- [Problem to work on]:
Scan the lines below; pull out those with "pool".
----
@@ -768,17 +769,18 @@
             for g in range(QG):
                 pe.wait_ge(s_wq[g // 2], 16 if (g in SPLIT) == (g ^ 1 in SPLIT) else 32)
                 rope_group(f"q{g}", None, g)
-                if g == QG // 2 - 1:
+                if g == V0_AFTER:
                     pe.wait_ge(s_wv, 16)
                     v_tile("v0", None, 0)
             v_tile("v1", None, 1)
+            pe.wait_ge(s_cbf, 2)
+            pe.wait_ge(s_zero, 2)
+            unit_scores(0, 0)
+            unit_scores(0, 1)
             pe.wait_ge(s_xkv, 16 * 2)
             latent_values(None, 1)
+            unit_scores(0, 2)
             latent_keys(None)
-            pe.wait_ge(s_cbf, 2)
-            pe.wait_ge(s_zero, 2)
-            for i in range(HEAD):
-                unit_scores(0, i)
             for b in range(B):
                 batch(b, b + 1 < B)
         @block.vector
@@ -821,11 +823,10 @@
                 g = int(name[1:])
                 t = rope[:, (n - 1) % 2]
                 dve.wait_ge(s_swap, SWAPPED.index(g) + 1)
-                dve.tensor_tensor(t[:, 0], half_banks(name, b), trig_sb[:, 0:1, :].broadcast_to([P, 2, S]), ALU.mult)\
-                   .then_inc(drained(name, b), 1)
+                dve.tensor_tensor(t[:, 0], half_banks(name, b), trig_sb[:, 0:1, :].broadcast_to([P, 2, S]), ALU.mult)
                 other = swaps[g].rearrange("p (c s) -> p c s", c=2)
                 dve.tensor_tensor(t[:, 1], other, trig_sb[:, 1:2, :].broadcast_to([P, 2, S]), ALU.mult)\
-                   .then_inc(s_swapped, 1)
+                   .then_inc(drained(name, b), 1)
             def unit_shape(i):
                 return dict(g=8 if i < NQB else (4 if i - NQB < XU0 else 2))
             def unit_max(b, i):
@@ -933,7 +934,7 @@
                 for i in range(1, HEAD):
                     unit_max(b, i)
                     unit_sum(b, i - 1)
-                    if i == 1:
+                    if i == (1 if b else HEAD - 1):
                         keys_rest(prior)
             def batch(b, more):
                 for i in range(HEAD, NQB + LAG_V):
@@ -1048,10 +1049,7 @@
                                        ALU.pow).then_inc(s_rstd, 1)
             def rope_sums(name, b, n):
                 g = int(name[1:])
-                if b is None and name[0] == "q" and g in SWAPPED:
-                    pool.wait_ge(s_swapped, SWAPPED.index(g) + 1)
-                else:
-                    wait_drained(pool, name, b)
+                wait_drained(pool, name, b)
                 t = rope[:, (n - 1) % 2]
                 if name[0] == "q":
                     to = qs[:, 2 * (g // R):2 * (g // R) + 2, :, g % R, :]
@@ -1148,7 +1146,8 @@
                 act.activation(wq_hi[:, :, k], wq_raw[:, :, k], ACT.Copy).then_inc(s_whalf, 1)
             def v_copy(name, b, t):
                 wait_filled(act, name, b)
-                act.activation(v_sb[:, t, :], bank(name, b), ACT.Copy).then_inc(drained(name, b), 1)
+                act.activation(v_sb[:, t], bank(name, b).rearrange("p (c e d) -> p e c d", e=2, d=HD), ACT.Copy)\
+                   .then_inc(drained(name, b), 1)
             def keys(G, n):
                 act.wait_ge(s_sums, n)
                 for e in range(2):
----
- [Reply to the task]:
-                    pool.wait_ge(s_swapped, SWAPPED.index(g) + 1)
-                    wait_drained(pool, name, b)
+                wait_drained(pool, name, b)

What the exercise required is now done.